- **TASK DETAILS**: Look through the lines below and extract any with the word "rearrange".

- **SOURCE RECORDS**:

=== Begin Enclosure ===

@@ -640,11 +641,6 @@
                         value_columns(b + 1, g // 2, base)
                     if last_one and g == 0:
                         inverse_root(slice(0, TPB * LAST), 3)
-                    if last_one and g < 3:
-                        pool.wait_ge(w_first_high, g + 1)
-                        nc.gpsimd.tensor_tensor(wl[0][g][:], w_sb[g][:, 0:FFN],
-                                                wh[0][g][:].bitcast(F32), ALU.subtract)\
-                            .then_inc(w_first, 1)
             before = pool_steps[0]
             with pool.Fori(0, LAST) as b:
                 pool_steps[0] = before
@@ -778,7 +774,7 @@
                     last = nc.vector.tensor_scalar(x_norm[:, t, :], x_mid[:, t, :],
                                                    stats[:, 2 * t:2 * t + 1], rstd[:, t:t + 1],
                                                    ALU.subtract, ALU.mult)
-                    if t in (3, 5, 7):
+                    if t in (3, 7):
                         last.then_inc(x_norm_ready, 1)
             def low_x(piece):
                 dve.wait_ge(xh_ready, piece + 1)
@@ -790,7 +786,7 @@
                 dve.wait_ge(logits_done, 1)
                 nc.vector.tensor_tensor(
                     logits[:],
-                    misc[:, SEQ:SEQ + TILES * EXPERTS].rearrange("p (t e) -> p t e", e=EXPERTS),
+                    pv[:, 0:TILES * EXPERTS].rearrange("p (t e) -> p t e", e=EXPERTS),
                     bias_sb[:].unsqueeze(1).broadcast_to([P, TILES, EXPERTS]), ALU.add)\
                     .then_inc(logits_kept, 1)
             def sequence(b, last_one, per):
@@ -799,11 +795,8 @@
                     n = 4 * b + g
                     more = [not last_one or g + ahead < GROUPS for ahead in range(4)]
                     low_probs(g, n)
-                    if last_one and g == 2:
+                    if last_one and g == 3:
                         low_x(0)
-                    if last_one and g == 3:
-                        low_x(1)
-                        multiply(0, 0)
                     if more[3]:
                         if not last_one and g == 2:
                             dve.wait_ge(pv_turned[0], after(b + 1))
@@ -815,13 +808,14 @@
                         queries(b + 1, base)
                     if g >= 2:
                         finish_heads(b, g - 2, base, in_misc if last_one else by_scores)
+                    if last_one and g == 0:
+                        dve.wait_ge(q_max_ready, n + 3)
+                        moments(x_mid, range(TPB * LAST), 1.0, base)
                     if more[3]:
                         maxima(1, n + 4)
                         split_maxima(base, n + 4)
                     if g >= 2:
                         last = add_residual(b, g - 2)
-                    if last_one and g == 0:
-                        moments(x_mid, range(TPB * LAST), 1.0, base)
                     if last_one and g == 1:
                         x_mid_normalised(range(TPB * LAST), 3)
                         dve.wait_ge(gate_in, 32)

=== End Enclosure ===

- **ANSWER FOR THE TASK**:
-                    misc[:, SEQ:SEQ + TILES * EXPERTS].rearrange("p (t e) -> p t e", e=EXPERTS),
+                    pv[:, 0:TILES * EXPERTS].rearrange("p (t e) -> p t e", e=EXPERTS),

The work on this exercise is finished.